Our group was the first to show that, despite the capacity of trans-ACBC to support a short-range 8-membered ring, homo-oligomers with more than four residues adopt a regular 12-helix structure, articulated around a repeating series of N-H(i)…O=C(i–3) hydrogen bonds. Using the hydrazino turn feature of AAzC as a conceived 8-helix primer at the N-terminal, we found that a short trans-ACBC sequence was willing to follow the lead, and adopt an alternative 8-helix conformer up to a chain length of six residues. Angew. Chem. Int. Ed., 2015, 54, 10807-10810; Org. Lett., 2010, 12, 3606-3609.

Using trans-ACBC as a programmed helix-inducer, we devised mixed β,γ-peptides which adopt 13-helix conformations, relying on minimal steric imposition. The topology of these foldamers is particularly interesting: they give excellent super-position upon a model of a native α-helical peptide backbone. Chem. Commun., 2016, 52, 7802-7805.

We have used this discovery as the central feature of a bottom-up foldamer design rational for functional mimics of protein secondary structures. In collaboration with Andy Wilson (Leeds) we prepared a series of α,β,γ-peptides which adopt a robust 12,13-helix conformation in solution and act as selective inhibitors of the p53/hDM2 protein–protein interaction. Angew. Chem. Int. Ed., 2016, 55, 11096-11100.

A helical mimetic of the [Phe19-Leu26] segment of the p53 protein. This segment bears three "hot-spot" residues implicated in its interaction with the hDM2 protein. The hybrid α,β,γ-peptide inhibits the p53/hDM2 interaction with IC50 = 15 mM (competition assay using fluorescence anisotropy) by binding to the natural binding site of the hDM2 protein (as evidenced by HSQC 15N-1H NMR experiments). The peptidic foldamer also shows resistance to proteolytic degradation.
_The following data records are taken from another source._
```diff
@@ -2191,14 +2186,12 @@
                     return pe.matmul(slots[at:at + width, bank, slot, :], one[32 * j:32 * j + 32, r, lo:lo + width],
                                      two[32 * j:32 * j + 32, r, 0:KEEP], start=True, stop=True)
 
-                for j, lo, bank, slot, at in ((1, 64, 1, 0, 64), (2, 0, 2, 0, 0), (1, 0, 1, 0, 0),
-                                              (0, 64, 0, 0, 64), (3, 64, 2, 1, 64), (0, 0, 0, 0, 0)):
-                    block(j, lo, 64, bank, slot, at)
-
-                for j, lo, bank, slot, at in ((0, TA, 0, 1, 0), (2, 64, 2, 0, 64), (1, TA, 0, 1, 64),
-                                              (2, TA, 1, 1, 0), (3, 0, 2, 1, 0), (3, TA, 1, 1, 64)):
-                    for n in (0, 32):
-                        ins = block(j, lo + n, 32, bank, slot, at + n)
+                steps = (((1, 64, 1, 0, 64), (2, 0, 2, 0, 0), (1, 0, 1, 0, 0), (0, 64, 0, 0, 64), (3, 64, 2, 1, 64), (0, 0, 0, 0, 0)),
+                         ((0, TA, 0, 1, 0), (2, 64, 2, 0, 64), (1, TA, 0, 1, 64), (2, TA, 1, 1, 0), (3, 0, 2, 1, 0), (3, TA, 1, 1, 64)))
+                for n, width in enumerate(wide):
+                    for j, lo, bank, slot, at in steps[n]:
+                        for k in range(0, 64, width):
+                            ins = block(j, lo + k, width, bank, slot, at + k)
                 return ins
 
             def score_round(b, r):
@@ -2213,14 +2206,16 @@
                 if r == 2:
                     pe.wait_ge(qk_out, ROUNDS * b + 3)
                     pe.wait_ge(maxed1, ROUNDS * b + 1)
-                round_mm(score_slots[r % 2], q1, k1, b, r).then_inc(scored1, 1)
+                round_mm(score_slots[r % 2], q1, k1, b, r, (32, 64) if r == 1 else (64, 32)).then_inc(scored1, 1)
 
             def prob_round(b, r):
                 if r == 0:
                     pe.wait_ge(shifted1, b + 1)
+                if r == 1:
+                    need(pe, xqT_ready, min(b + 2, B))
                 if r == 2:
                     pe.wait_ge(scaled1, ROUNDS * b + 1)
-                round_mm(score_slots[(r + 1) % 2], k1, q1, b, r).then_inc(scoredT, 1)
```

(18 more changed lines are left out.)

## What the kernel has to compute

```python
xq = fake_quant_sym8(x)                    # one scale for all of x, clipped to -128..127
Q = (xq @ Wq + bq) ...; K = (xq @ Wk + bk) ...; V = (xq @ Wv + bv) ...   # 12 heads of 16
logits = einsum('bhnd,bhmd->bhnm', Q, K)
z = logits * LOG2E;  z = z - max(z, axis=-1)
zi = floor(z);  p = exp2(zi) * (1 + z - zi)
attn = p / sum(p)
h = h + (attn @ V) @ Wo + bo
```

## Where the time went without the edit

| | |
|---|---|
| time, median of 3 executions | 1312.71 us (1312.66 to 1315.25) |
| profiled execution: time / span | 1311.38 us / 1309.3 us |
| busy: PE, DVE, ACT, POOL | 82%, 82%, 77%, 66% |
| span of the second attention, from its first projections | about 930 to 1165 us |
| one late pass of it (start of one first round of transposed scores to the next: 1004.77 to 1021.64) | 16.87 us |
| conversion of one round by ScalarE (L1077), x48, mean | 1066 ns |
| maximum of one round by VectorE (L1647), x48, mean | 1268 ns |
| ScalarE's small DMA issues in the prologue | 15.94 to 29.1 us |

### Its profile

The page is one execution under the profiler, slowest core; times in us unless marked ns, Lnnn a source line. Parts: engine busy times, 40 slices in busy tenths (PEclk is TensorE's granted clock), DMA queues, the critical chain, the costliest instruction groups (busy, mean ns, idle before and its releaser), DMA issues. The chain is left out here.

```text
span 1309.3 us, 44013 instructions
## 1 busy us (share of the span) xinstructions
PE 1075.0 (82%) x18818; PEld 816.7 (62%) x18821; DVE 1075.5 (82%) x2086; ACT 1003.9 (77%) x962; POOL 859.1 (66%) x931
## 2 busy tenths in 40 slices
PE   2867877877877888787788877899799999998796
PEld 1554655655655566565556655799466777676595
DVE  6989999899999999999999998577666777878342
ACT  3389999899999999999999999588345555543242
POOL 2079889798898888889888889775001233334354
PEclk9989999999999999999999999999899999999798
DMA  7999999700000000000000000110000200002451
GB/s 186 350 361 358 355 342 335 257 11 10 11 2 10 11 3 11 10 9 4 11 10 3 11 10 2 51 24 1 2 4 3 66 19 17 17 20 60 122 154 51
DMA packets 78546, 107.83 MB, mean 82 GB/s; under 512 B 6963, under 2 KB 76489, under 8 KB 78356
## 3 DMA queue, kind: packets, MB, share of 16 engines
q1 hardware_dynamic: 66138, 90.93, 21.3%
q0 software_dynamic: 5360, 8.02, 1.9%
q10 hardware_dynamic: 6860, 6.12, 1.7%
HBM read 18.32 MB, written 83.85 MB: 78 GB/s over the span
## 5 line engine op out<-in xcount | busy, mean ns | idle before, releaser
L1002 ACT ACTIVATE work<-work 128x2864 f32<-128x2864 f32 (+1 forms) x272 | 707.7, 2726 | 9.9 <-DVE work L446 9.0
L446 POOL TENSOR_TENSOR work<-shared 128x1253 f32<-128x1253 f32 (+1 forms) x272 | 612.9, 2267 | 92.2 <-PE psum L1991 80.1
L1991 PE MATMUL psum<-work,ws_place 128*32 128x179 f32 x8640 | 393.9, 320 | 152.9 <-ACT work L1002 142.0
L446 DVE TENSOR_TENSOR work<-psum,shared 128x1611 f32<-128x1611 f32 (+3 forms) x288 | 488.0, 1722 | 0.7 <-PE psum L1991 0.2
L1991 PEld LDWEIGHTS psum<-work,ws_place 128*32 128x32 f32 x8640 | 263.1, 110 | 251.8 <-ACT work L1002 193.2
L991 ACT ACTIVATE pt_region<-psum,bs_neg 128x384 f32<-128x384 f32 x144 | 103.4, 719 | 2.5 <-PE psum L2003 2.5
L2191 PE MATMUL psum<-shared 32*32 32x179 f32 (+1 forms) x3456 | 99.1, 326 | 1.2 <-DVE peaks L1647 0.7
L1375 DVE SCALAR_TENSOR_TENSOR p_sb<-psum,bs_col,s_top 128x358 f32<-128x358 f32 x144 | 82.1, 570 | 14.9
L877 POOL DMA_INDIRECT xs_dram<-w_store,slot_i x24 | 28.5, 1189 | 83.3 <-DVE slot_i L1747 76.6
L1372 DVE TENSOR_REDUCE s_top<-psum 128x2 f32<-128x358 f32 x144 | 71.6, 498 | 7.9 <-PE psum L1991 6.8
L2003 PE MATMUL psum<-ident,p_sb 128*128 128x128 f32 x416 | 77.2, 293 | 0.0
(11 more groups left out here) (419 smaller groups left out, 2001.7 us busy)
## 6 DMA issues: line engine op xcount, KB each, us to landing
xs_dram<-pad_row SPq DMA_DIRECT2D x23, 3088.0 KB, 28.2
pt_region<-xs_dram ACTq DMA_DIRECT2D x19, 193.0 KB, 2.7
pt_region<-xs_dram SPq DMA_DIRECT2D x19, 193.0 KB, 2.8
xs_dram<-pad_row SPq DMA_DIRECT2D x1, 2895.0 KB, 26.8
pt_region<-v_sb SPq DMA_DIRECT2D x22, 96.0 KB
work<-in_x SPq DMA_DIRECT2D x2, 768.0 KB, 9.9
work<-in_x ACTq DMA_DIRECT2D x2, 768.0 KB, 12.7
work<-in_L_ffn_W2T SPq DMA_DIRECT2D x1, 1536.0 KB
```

Using trans-ACBC and GABA as the monomer units to construct a mixed β,γ-peptide manifold, we discovered an unprecedented 9/8-ribbon, featuring an uninterrupted alternating C9/C8 hydrogen-bonding network. These ribbons adopt partially-curved topologies in which the ribbon is propagated incrementally along the peptide backbone either in a “straight” or “bent” manner, with the bend being in a plane perpendicular to that of the advancing ribbon’s backbone. We discovered a code which correlates the conformation of two successive GABA residues with the extent of ribbon curvature; intriguingly, the mathematical nature of this code makes it impossible to generate a 9/8-ribbon conformer having three or more consecutive “straight” or “bent” segments. This suggests that 9/8-ribbons cannot lie flat in a plane nor adopt highly-rounded structures: by benefiting from the continuous hydrogen-bonding network they are intrinsically destined to adopt partly-curved architectures. Chem. Commun., 2015, 51, 16233-16236.
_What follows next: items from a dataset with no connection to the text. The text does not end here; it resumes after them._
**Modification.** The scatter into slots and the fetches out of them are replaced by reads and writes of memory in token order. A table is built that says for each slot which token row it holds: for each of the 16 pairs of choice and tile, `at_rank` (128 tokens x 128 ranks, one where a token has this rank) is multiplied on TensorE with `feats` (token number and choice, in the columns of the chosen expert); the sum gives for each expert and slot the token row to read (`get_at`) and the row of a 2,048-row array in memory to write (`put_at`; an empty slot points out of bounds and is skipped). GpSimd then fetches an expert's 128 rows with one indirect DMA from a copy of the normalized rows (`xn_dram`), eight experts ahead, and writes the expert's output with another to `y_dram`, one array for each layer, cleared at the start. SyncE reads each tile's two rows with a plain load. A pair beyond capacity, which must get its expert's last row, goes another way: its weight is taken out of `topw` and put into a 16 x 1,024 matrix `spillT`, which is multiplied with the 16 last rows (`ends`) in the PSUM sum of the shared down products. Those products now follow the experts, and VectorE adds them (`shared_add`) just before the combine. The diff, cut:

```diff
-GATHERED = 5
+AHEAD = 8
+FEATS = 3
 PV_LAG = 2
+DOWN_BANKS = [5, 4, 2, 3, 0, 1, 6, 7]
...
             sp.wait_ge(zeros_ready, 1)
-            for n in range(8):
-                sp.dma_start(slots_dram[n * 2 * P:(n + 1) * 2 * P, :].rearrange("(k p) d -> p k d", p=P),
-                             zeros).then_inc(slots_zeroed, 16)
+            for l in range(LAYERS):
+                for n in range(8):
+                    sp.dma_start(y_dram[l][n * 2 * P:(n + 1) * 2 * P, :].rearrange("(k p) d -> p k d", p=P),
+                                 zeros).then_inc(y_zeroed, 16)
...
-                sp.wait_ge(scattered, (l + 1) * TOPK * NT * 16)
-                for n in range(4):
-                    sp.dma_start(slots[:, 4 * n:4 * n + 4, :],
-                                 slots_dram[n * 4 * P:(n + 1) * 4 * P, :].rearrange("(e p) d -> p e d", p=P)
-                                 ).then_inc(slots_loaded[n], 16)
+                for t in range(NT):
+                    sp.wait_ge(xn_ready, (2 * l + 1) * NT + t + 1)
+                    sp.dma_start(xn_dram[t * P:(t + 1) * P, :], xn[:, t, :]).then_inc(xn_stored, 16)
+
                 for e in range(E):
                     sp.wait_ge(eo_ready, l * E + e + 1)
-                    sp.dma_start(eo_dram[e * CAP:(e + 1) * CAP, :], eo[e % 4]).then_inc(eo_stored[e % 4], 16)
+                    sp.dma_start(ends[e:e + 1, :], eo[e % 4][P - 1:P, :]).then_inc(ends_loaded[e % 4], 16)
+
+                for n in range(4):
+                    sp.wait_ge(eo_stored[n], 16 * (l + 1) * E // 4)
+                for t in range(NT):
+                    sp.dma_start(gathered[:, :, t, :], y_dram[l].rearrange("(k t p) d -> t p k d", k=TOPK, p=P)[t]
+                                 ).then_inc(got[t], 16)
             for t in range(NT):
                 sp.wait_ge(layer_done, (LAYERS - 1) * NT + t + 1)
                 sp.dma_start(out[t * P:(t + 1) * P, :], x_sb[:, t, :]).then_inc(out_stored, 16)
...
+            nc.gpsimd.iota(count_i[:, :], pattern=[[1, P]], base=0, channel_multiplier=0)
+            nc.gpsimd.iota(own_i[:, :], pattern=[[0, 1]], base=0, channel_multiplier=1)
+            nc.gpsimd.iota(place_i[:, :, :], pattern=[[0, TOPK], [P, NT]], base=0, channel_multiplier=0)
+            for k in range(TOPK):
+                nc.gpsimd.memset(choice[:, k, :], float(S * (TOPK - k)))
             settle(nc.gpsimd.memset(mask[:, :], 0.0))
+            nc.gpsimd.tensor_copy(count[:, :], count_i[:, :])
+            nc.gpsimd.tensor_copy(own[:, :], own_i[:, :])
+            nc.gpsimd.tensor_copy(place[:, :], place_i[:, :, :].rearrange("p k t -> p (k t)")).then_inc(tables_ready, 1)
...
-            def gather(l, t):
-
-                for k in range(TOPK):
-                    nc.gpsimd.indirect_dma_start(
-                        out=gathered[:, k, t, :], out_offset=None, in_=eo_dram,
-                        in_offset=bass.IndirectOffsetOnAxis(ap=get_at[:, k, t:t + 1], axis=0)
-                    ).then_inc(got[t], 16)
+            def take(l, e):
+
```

Several low-energy conformers co-exist;   they are more or less curved, but neither completely flat nor completely rounded.

 

In contrast with peptides containing trans-ACBC, homo-oligomers of cis-ACBC adopt extended strand-like structures in which each residue appears to adopt a 6-membered hydrogen bond, as indicated above. When we examined the oligomers of α-fluorinated cis-ACBC, designed to destabilize the intra-residue 6-ring, these peptides retained the strand conformational preference, even though the implication of a 6-ring hydrogen bond was negligible. The backbone topology and the 4-membered ring orientations were perceptibly different from the non-fluorinated oligomers, with an inversion of the cyclobutane “butterfly” orientation. New J. Chem., 2015, 39, 3270-3279.
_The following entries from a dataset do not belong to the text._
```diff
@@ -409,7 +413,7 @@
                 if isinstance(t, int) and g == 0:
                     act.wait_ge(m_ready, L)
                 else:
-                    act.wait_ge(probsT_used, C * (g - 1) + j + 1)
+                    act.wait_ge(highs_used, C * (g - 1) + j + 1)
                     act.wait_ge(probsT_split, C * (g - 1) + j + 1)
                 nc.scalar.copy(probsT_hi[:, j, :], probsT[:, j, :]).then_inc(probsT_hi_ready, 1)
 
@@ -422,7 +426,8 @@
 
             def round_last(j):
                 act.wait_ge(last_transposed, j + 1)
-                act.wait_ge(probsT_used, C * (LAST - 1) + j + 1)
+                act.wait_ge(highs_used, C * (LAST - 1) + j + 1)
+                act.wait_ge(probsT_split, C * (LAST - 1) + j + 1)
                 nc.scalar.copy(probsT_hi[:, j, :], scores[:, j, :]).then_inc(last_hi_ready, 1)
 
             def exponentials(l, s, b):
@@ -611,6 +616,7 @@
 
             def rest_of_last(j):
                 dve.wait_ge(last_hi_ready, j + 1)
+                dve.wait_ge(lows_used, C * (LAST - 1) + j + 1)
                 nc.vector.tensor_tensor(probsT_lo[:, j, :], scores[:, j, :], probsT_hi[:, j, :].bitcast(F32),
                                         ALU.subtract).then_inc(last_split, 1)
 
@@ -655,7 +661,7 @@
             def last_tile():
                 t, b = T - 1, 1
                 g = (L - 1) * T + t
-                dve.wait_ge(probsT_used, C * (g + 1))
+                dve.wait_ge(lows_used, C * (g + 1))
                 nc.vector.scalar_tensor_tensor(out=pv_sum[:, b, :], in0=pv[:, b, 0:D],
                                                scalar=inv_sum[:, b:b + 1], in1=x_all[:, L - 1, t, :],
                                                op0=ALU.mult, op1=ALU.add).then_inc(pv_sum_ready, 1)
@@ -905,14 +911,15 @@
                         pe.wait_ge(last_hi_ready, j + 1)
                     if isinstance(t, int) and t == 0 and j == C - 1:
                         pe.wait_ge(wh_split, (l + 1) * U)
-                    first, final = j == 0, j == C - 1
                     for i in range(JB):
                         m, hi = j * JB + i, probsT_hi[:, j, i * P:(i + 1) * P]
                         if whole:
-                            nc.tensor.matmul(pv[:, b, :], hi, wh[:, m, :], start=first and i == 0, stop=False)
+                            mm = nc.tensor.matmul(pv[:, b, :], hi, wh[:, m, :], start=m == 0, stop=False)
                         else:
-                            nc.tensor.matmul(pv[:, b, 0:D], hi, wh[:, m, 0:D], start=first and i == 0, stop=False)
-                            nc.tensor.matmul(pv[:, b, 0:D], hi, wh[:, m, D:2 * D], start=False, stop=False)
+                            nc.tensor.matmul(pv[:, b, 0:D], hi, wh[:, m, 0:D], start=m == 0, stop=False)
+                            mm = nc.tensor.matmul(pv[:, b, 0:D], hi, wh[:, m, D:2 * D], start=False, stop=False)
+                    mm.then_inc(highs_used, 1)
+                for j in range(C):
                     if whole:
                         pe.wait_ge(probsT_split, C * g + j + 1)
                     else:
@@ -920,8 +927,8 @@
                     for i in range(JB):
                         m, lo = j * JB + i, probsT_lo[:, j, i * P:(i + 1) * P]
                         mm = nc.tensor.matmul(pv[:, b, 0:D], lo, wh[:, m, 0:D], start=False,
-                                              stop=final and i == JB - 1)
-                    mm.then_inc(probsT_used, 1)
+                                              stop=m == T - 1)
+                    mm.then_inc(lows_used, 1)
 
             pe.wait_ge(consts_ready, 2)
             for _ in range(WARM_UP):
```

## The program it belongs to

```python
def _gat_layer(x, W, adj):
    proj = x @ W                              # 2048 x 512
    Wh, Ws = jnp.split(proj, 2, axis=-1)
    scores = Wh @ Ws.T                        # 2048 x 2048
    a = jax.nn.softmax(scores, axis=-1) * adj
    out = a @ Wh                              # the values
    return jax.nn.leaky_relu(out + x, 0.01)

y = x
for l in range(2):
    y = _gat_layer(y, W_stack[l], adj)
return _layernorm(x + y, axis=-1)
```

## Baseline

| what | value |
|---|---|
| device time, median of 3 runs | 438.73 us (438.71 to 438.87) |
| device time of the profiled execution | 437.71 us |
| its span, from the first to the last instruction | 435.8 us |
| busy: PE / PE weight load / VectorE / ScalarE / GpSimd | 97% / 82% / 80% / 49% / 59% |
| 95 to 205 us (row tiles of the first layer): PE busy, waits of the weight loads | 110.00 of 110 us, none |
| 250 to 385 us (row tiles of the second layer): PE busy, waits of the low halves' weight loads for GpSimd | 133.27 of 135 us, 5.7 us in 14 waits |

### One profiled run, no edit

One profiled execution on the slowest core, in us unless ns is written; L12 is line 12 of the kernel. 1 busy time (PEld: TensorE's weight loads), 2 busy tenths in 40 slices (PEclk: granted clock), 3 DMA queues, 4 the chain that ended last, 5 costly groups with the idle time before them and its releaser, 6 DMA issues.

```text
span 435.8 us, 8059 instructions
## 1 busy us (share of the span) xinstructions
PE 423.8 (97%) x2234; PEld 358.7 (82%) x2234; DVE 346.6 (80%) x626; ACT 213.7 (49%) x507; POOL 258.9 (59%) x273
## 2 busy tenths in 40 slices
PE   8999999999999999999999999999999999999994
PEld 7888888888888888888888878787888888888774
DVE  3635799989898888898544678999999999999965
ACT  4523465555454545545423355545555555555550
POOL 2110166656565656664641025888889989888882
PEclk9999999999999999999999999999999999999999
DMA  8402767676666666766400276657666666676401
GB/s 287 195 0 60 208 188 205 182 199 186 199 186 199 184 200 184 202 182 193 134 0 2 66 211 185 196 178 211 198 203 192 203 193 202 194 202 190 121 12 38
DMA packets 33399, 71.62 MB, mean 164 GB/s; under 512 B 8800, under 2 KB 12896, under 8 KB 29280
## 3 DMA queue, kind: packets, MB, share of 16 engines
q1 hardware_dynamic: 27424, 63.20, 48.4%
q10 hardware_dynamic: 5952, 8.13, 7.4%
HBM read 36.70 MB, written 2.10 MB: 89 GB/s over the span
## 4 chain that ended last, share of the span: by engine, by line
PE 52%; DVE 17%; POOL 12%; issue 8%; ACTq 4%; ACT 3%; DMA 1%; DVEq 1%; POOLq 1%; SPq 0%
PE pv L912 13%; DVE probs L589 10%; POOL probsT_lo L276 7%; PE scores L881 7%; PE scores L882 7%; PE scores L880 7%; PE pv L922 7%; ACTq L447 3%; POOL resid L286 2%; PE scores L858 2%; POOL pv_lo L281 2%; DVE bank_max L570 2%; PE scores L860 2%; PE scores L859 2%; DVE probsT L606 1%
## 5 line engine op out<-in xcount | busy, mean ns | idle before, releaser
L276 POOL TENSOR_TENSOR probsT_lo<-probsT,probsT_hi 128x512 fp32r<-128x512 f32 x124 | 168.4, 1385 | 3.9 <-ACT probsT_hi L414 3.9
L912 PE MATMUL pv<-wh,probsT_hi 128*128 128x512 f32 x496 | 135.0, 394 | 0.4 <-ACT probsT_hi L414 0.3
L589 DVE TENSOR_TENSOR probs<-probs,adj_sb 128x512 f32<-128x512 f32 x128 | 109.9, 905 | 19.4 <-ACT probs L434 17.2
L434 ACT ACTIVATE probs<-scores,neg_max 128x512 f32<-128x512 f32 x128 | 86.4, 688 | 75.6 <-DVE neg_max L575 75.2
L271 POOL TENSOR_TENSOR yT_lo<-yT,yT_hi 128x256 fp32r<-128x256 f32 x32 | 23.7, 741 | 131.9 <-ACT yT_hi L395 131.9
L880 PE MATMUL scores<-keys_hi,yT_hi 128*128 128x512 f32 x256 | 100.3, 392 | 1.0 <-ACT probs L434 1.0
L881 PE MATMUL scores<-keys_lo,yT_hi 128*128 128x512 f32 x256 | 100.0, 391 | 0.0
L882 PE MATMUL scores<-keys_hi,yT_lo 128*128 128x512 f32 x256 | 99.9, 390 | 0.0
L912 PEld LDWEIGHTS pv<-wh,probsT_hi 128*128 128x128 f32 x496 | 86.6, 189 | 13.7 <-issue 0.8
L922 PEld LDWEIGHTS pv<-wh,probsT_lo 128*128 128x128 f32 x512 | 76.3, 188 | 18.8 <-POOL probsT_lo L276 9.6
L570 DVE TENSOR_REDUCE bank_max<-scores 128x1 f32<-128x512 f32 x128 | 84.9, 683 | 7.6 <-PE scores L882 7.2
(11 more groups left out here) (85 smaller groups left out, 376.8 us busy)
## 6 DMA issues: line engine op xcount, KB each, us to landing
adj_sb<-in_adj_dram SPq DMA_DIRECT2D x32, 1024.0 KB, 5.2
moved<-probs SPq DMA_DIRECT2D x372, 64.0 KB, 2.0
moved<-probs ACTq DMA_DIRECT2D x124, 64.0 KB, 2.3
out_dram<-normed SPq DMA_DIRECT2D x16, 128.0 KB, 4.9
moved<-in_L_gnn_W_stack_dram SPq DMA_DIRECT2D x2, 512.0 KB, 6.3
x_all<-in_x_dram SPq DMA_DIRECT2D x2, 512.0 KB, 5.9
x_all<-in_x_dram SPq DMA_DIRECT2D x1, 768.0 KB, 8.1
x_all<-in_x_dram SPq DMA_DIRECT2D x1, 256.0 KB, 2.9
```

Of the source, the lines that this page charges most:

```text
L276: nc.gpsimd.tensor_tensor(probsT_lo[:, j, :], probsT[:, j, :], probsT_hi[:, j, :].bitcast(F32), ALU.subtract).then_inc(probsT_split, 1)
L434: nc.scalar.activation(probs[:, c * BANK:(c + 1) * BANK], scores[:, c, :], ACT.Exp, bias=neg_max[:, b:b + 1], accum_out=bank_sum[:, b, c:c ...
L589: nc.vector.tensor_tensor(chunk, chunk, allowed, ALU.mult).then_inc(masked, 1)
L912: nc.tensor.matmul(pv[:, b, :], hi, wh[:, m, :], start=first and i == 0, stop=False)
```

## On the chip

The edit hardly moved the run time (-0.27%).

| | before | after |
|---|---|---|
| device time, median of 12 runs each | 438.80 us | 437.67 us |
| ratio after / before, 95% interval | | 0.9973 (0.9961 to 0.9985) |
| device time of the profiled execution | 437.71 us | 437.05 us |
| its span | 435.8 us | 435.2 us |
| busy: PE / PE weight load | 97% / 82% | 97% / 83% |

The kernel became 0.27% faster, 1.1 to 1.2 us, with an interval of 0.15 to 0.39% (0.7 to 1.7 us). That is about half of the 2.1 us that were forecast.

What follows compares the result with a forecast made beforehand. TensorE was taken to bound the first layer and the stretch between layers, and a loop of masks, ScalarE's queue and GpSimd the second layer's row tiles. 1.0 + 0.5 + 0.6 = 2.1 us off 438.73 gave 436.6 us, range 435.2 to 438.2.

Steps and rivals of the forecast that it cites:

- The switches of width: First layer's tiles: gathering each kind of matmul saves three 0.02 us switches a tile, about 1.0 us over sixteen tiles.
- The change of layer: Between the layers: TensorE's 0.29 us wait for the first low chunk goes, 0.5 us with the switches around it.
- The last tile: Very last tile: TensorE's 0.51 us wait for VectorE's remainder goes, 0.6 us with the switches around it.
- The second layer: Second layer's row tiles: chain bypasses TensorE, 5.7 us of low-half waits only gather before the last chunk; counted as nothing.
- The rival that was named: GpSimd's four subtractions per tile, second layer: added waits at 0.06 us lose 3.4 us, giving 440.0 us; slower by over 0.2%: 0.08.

These oligomers adopt a regular zig-zag strand-like   secondary structure which does not rely on intra- residue 6-ring hydrogen bonds for stability.

 

Homo-oligomers of cis-2-(aminomethyl)cyclobutane carboxylic acid, a cyclobutane γ-aminoacid display intriguing structural behavior, vacillating between inter- and intramolecular H-bonded conformations. In dilute solution, they adopt a number of low-energy conformers, including ribbon-like structures implicating a rare series of intramolecular 7-membered H-bonds. In concentrated solution, these interactions defer to an organized supramolecular assembly, leading to organogel formation and fibrillar xerogels. J. Org. Chem., 2017, 82, 4819-4828.